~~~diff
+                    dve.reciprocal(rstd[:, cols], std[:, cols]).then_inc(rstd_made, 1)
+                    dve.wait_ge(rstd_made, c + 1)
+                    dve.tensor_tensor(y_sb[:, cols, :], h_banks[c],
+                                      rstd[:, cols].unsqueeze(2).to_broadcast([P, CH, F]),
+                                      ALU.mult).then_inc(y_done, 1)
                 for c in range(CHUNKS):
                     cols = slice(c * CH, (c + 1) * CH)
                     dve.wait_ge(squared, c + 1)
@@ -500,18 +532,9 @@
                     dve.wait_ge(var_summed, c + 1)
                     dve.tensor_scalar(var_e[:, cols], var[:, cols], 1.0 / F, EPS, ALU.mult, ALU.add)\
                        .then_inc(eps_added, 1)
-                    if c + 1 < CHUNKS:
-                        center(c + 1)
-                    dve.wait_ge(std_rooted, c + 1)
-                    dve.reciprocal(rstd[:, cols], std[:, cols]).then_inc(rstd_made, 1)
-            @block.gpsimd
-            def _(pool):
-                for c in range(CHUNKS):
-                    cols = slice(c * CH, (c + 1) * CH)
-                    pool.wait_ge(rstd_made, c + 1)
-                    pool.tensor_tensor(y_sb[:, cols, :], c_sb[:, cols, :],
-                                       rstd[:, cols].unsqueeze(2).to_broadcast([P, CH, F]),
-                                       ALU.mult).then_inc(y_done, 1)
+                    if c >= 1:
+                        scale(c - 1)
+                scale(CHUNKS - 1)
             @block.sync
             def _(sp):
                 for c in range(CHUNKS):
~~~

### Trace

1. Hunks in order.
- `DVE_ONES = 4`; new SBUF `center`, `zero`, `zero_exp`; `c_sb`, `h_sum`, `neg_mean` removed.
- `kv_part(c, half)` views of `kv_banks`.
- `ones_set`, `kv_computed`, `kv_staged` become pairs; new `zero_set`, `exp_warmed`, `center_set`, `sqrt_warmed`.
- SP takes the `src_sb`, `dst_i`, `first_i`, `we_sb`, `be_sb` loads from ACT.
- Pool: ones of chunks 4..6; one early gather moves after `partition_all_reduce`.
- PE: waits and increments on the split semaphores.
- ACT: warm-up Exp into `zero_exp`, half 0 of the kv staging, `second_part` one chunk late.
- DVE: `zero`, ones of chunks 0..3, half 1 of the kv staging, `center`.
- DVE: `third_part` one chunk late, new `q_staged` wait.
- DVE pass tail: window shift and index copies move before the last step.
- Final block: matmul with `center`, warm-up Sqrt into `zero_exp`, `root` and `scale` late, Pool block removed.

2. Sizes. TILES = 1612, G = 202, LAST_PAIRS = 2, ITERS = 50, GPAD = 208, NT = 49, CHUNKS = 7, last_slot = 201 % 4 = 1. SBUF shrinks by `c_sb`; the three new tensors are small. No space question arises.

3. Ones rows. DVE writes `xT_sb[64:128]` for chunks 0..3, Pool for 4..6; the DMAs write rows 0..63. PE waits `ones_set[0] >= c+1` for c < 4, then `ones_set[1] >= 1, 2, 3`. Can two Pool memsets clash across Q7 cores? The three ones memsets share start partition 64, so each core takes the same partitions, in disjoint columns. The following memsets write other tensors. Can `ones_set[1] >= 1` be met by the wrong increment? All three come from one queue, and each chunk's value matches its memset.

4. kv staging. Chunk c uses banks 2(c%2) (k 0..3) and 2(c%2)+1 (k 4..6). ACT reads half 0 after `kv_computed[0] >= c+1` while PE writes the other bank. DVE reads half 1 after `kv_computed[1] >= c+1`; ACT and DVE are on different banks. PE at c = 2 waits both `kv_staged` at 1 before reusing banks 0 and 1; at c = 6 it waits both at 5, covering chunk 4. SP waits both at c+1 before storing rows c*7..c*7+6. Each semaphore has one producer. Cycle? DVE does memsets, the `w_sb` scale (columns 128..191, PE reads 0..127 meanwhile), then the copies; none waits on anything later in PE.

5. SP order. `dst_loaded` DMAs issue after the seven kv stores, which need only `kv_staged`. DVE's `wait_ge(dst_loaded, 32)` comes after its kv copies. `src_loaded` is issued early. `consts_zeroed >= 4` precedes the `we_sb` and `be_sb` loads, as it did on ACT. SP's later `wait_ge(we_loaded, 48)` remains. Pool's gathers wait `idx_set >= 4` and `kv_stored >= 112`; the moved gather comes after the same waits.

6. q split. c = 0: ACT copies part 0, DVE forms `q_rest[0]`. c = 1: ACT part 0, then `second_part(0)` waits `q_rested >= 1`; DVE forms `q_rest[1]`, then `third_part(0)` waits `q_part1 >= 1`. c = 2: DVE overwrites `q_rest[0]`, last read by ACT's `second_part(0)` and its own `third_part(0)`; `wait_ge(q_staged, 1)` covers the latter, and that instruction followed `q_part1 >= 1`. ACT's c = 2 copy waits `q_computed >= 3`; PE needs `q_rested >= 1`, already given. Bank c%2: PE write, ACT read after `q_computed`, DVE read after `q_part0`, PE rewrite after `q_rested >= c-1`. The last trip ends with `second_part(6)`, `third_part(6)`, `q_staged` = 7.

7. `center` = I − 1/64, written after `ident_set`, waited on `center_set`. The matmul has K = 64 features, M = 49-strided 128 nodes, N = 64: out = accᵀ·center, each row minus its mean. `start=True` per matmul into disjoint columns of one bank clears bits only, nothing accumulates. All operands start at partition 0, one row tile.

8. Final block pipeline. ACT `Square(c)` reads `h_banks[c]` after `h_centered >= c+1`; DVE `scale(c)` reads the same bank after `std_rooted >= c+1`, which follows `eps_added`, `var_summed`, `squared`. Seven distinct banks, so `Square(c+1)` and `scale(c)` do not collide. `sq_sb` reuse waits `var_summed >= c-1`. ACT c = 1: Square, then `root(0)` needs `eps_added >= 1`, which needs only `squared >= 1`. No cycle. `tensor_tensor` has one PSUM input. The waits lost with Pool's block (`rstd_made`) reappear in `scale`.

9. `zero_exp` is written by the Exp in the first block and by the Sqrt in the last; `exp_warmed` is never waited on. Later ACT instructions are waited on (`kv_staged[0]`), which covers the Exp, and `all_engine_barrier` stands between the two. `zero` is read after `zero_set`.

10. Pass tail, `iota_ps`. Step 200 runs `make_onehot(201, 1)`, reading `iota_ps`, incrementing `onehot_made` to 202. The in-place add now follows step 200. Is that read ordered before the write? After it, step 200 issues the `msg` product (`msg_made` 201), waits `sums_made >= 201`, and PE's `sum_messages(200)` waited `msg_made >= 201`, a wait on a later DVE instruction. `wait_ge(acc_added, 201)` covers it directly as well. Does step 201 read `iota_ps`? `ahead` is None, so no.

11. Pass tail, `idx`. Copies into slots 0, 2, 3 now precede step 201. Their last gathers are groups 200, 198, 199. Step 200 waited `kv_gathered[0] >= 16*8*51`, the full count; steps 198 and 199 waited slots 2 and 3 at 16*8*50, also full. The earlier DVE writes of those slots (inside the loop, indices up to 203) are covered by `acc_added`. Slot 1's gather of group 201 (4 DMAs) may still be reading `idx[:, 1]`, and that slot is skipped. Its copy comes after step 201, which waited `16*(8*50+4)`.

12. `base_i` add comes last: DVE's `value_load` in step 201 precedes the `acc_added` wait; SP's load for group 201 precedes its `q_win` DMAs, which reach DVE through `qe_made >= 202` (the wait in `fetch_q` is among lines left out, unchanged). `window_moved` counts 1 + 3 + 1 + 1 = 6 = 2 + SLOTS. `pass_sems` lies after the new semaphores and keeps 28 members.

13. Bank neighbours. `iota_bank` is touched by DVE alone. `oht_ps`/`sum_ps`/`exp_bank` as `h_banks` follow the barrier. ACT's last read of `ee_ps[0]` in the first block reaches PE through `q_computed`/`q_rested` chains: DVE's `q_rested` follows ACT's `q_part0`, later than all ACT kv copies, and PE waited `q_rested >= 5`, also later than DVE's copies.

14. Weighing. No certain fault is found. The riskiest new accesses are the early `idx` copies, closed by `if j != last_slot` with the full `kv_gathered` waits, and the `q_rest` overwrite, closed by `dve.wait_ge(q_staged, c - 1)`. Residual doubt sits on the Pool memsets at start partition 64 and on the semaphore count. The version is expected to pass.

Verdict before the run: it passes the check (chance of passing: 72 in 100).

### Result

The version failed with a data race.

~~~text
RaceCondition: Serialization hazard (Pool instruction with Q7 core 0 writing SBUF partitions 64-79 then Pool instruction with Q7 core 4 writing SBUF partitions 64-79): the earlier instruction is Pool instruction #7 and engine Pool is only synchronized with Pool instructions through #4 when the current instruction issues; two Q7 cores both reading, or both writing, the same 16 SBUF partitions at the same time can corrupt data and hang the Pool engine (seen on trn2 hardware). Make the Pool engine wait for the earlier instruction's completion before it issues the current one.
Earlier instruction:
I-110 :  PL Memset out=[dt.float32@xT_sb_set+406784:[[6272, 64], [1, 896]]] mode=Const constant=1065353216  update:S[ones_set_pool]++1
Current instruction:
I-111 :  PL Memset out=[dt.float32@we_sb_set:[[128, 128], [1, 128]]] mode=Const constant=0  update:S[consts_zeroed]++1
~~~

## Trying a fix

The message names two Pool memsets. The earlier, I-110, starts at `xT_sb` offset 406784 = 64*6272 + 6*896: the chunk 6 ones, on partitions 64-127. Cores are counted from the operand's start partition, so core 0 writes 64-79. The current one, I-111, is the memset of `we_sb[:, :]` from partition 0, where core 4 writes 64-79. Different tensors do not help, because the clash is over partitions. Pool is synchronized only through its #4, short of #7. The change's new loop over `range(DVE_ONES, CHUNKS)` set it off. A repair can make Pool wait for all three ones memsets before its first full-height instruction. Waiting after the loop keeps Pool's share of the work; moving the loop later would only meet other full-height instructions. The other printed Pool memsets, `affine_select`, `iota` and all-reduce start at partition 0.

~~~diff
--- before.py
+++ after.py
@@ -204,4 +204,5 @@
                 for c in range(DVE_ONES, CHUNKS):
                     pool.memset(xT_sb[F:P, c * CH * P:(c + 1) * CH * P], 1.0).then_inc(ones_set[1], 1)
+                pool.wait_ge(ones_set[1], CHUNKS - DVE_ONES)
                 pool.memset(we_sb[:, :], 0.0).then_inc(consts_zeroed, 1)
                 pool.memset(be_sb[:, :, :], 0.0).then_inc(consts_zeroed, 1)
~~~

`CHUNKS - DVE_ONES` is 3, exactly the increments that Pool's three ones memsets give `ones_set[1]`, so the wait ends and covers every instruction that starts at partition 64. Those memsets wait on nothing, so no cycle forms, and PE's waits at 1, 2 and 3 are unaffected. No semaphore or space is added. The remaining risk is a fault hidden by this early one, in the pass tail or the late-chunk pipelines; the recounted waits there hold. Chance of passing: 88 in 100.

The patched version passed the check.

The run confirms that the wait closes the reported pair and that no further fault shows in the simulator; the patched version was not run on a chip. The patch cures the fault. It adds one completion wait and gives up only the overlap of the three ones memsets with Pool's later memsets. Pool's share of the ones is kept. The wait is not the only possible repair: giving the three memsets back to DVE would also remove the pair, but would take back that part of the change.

□ □ □ □ □

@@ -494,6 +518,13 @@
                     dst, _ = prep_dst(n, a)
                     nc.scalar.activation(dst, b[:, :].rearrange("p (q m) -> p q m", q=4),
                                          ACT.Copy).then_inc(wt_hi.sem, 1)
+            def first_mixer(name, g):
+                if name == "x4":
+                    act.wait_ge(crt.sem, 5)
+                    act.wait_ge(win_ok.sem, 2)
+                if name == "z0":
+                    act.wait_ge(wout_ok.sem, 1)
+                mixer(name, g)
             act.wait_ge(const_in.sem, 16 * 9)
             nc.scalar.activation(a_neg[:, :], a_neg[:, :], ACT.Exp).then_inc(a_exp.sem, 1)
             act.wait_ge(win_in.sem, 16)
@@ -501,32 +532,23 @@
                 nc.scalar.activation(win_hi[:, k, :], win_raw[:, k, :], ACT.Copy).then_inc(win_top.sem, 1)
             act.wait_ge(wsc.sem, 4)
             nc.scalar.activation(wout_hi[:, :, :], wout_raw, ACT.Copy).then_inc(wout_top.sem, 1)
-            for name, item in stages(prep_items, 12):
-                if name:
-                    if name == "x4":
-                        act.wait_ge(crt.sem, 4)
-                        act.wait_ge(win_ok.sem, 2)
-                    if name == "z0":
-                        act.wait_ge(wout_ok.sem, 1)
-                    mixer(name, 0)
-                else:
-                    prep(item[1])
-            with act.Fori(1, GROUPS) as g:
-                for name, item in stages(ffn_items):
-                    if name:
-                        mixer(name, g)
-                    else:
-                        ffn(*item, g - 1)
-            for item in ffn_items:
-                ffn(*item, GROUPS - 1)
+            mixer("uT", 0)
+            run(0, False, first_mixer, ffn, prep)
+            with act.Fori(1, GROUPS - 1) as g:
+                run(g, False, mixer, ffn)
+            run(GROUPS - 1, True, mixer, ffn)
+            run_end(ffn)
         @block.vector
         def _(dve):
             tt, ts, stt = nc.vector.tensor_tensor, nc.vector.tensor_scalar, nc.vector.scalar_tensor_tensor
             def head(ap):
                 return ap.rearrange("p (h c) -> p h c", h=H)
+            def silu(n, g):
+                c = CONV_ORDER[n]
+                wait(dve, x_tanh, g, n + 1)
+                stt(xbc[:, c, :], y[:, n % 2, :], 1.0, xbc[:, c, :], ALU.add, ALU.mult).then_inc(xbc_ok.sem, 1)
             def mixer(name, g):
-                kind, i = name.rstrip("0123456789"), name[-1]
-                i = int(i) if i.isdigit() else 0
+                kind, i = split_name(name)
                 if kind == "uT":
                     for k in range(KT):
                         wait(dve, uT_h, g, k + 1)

□ □ □ □ □

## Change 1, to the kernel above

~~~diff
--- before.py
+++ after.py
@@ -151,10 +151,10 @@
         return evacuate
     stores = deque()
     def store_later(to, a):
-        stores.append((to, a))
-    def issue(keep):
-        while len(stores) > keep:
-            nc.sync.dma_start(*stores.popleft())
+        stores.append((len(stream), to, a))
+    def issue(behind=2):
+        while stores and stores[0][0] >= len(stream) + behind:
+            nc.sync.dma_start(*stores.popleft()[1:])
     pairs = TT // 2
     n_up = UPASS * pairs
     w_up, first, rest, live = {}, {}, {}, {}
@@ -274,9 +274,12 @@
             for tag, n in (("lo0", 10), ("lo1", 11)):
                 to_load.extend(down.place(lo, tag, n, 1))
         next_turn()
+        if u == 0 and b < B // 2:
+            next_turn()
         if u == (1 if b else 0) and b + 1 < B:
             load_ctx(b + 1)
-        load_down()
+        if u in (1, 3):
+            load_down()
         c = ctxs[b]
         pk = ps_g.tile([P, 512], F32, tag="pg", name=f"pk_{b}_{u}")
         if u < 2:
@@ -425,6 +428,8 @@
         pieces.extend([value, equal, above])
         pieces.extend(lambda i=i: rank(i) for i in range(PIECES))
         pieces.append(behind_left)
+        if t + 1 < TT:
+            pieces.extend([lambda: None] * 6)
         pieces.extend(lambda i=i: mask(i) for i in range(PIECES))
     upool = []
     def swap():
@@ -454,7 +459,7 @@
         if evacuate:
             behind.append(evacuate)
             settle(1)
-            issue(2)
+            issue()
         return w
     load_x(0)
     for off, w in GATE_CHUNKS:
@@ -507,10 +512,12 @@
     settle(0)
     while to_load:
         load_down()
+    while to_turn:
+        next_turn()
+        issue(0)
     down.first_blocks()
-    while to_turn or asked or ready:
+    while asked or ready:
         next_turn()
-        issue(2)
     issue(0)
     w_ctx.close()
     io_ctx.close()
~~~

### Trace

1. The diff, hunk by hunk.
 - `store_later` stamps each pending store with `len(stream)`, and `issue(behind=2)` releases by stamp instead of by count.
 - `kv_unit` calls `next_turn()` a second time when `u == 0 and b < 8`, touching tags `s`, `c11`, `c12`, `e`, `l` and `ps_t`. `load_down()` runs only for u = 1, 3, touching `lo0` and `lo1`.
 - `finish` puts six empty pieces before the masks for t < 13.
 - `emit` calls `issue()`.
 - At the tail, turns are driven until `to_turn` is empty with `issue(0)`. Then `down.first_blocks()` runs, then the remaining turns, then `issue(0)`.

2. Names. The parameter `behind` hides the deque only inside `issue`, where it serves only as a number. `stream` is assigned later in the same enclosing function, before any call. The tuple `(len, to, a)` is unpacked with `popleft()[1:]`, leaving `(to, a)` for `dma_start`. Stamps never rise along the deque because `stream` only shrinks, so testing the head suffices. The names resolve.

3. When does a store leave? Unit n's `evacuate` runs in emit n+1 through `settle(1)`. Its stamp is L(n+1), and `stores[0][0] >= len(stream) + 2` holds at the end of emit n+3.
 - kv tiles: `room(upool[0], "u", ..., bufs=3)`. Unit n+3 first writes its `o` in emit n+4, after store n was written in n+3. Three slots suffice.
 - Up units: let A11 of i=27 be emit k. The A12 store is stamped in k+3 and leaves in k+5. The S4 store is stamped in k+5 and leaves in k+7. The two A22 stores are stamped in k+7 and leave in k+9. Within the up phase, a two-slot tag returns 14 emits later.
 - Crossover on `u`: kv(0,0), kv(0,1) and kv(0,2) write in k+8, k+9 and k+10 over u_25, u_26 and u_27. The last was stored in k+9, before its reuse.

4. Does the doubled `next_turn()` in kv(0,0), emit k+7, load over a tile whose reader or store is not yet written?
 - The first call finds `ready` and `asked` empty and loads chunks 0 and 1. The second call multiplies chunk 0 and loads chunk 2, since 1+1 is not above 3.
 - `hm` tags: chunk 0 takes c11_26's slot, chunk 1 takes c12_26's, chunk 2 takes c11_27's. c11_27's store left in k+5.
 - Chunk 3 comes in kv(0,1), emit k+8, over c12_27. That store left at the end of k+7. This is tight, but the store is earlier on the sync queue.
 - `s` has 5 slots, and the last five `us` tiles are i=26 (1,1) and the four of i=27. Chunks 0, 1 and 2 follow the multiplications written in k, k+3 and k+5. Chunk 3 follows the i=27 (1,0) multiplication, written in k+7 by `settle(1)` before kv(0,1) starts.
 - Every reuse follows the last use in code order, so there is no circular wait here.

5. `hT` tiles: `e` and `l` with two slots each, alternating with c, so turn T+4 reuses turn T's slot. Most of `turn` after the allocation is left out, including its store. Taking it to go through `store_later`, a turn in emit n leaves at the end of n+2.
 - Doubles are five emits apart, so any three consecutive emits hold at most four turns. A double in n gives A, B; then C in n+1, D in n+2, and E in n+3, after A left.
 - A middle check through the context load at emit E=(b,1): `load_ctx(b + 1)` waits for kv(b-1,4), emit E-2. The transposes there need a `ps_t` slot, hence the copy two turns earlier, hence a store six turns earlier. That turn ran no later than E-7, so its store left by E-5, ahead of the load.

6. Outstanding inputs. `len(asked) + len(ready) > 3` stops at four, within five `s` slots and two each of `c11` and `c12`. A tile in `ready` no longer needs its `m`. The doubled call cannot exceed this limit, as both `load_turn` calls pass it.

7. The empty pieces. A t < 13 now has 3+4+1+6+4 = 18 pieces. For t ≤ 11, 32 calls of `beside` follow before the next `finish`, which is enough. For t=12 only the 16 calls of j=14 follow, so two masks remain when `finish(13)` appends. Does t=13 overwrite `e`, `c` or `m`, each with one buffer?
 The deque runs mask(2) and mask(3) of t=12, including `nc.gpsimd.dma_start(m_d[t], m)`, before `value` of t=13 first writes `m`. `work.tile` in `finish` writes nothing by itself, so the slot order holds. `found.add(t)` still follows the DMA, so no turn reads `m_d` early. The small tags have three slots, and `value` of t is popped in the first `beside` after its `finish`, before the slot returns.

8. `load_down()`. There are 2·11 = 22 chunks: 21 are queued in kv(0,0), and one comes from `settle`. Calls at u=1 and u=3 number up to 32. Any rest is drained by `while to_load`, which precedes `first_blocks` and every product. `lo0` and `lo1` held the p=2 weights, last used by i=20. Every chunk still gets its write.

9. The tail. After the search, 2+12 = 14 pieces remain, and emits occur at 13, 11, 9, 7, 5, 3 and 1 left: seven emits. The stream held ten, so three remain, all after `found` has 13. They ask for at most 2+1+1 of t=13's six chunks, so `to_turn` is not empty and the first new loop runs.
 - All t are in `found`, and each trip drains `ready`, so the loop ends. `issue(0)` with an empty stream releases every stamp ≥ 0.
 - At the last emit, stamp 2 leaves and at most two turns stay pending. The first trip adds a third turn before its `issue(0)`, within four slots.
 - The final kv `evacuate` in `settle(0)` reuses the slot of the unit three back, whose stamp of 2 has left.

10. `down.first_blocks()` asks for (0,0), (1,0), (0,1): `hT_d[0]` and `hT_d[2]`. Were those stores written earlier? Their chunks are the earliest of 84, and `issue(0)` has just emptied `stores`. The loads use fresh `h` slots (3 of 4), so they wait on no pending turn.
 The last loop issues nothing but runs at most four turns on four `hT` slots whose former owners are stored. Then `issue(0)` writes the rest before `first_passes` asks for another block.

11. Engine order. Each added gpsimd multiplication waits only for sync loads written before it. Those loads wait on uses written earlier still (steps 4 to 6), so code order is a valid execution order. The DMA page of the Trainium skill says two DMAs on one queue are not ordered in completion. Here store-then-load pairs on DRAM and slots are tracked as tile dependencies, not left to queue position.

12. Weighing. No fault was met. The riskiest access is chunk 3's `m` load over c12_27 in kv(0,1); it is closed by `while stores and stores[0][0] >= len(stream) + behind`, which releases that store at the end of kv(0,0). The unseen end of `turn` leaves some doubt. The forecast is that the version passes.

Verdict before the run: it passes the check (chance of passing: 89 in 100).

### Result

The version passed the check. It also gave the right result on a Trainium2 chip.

□ □ □ □ □

Where does the string "semaphores" appear in the records? Copy every line that holds it.

- PE: waits and increments on the split semaphores.
12. `base_i` add comes last: DVE's `value_load` in step 201 precedes the `acc_added` wait; SP's load for group 201 precedes its `q_win` DMAs, which reach DVE through `qe_made >= 202` (the wait in `fetch_q` is among lines left out, unchanged). `window_moved` counts 1 + 3 + 1 + 1 = 6 = 2 + SLOTS. `pass_sems` lies after the new semaphores and keeps 28 members.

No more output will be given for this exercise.